I shook their hands and watched them go down the narrow stairs. Leah, I noticed, left a faint, sweaty after-smell.
It was only a quarter to four. Even if I made a laborious note of the discussion, there was still plenty of time to reach Piccadilly by five. I had not managed to escape, after all.
My parents had escorted me
to tea at Fortnum & Mason more than a dozen years ago, as part of my eighteenth-birthday celebrations. They still cherished the hope that I might become a young lady—not a debutante, we weren’t in that league—but Mother dreamed that her bookish, wild-haired girl could yet be transformed, butterfly style, into a vision of lacy garments and soft white skin, capable of breaking a string of hearts. Excursions such as tea at Fortnum’s were designed to tantalize and refine. Instead I was bored. It was the summer holidays and James was staying with a school friend in Devon. For me, education was over forever. I had nothing to talk about, nothing to look forward to as I slouched over a plate of cakes for which I had no appetite. Father glanced at his watch and consumed a coconut tart in one mouthful. Mother said that the pale blue spotted taffeta gown she’d bought me was very becoming, “If only you’d sit up, Evelyn.” In truth, it was more of an effort to slouch in those tight corsets.
Today, anticipation of seeing Nicholas again was such that my legs hardly seemed attached to my body as I trod the deep-piled carpet in the wake of the very superior headwaiter, to whom I said that I was meeting a gentleman, Mr. Thorne. All the tables seemed to be occupied by aloof ladies in exquisite hats—there was no sign of Nicholas. I was shown to a table facing the door, where I tried not to mind that my clothes were shabby or that I felt displaced there among the starched cloths and waiters whose feet made not a sound on the carpeted floor as they whisked about with trays held high or pushing trolleys of cakes, their waistcoats and intensely white aprons so unlike those of their poor relations at Lyons.
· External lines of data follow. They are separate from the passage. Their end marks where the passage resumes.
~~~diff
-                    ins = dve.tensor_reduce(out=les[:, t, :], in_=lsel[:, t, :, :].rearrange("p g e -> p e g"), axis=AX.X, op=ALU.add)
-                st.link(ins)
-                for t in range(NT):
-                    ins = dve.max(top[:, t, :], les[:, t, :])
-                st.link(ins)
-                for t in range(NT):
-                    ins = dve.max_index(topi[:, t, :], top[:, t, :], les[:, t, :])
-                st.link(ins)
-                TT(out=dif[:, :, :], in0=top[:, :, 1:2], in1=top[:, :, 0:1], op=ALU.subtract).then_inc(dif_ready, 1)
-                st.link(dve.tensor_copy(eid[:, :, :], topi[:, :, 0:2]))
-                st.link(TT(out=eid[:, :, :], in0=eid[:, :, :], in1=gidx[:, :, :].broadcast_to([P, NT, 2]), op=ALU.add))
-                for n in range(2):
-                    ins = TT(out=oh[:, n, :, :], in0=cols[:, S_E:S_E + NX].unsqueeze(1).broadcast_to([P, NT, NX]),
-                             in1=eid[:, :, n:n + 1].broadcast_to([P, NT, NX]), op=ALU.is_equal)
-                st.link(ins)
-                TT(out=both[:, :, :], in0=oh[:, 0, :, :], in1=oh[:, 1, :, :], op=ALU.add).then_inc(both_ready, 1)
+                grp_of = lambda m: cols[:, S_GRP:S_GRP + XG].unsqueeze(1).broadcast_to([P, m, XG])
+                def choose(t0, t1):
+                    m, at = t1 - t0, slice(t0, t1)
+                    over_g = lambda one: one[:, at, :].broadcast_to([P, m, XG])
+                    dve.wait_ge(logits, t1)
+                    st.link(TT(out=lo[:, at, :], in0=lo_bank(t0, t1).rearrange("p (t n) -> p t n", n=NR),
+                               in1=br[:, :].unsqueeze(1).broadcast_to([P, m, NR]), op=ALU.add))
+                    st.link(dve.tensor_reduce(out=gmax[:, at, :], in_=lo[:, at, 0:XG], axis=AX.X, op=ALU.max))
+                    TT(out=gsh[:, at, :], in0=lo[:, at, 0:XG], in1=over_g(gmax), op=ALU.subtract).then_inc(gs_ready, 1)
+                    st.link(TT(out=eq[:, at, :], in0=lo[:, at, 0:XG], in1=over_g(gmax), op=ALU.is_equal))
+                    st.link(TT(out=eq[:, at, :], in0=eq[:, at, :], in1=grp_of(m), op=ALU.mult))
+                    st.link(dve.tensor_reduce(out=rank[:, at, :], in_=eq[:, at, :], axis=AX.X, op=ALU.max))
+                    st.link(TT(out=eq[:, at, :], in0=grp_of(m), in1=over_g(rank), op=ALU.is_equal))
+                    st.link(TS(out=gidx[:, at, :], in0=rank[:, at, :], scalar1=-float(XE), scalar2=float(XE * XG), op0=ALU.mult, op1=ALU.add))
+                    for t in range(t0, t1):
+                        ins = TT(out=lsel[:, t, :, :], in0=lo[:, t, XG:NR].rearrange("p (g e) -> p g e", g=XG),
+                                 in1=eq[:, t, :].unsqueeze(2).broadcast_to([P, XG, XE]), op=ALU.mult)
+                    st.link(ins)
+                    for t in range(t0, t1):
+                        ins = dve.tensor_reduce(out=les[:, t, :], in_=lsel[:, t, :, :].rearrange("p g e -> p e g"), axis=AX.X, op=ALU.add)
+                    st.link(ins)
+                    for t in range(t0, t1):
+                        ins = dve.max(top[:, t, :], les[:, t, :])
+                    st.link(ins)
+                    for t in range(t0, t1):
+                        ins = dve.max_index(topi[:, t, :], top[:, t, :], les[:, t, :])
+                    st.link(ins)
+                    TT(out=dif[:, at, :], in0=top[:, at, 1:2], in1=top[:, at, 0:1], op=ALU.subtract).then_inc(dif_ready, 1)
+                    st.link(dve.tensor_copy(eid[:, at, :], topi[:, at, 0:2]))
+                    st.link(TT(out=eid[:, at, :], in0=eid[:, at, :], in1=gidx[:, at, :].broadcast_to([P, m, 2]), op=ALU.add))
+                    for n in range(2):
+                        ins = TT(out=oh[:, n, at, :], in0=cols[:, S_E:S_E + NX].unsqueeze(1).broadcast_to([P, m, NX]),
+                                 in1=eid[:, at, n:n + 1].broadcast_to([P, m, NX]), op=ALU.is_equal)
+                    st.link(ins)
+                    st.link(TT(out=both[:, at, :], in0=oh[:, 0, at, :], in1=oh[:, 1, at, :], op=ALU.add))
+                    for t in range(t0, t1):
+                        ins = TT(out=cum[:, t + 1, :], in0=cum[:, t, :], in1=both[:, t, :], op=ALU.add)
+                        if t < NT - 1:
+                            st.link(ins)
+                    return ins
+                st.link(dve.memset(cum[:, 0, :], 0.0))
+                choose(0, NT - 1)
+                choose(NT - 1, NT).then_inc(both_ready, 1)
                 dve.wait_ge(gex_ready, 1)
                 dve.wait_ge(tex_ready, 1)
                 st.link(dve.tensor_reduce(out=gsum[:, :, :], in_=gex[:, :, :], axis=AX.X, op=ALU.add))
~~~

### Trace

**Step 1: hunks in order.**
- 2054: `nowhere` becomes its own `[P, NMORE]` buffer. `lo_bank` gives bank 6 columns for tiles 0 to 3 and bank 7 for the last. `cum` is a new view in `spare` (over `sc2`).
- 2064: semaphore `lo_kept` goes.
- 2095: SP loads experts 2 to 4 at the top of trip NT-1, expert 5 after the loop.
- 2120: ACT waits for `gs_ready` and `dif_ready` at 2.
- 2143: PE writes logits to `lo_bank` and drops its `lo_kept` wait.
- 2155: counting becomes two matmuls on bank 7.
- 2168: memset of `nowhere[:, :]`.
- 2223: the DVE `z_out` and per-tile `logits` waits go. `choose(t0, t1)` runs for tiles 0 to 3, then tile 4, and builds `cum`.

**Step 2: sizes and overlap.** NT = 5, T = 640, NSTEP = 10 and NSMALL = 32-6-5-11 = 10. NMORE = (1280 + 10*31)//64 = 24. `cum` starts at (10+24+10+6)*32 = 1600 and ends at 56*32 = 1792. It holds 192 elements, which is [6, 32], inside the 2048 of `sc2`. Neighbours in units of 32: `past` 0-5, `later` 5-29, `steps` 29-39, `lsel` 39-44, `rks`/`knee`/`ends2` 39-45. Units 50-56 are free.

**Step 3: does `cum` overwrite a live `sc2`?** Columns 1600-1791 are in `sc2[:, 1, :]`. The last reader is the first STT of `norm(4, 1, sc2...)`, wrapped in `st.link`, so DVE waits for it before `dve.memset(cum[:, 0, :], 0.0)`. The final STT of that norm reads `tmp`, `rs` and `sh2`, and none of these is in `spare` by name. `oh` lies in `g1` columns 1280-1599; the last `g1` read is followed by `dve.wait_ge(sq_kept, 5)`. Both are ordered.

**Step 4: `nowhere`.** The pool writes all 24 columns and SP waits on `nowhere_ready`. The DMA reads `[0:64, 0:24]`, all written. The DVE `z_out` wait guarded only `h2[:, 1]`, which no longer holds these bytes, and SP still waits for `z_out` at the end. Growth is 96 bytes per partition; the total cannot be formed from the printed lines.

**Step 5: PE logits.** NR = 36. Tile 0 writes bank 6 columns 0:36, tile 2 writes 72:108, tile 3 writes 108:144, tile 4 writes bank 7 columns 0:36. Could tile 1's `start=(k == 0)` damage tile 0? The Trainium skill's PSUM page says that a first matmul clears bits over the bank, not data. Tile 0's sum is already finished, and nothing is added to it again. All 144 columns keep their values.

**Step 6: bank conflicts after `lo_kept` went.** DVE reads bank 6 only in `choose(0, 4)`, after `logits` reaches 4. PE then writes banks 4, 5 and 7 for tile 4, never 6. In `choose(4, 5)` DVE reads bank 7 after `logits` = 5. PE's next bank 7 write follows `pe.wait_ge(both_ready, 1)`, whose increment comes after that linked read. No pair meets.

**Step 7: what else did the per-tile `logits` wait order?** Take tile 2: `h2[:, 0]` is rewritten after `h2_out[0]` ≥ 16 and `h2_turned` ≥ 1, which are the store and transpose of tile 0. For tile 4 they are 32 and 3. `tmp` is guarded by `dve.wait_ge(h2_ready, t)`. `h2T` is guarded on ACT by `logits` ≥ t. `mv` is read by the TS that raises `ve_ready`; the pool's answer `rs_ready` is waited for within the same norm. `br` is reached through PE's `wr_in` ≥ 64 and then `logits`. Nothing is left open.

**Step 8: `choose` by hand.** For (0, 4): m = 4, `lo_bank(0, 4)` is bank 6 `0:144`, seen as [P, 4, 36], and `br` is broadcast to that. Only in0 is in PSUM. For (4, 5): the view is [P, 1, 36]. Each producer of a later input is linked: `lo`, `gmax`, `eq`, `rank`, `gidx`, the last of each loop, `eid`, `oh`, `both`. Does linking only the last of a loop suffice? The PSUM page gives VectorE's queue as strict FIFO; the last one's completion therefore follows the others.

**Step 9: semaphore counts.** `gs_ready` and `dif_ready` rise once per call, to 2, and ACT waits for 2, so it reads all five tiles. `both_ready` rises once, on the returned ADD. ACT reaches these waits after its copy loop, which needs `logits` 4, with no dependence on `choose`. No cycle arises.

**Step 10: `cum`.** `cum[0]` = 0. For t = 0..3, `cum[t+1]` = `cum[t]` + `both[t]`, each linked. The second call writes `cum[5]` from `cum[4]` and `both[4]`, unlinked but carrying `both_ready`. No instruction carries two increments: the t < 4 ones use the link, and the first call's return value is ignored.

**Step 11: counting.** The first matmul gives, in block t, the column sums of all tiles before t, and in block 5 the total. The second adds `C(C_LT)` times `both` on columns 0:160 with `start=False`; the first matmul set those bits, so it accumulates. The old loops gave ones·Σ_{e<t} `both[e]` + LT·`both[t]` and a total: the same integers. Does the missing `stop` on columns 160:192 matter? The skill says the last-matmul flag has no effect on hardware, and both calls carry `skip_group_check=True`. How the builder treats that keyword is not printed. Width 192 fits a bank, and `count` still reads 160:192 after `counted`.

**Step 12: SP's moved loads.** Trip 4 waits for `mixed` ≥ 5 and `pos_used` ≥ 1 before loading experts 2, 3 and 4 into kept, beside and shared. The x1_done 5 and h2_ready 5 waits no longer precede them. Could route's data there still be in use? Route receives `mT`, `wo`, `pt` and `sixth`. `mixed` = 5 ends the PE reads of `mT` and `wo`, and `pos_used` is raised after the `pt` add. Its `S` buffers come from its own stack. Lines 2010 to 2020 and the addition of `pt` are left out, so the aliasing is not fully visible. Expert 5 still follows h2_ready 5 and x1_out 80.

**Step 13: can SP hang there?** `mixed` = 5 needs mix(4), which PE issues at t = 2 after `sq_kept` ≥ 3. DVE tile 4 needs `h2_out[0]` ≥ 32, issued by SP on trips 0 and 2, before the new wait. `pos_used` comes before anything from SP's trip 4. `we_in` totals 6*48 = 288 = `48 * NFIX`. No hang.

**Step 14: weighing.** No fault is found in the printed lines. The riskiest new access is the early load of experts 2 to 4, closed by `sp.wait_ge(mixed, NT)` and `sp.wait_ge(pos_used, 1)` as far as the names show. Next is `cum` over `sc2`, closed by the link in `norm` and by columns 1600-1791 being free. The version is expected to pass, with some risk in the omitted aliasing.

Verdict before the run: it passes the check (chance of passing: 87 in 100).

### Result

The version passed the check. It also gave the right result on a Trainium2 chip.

My sense of dissonance grew until my head was spinning with other settings to recent unease—the boating lake at Regents Park, the prison interview room, Lyons, and James’s letter dropped into my lap—and I wondered what on earth I was doing amid these splashes of gilt and scarlet and cream, the muffled clinks, the murmur of conversation that signified wealthy people at leisure. In any case, Nicholas would surely not turn up, if for no other reason than that my note in response to his had been so cold—
I shall be pleased to meet you at five on Thursday . . . Sincerely yours—
because I had dreaded it falling into the hands of Miss Drake’s equivalent at his chambers.
At the next table was a grandmother wearing floor-length bombazine. Her granddaughter swung a stockinged calf under a frill of apricot voile.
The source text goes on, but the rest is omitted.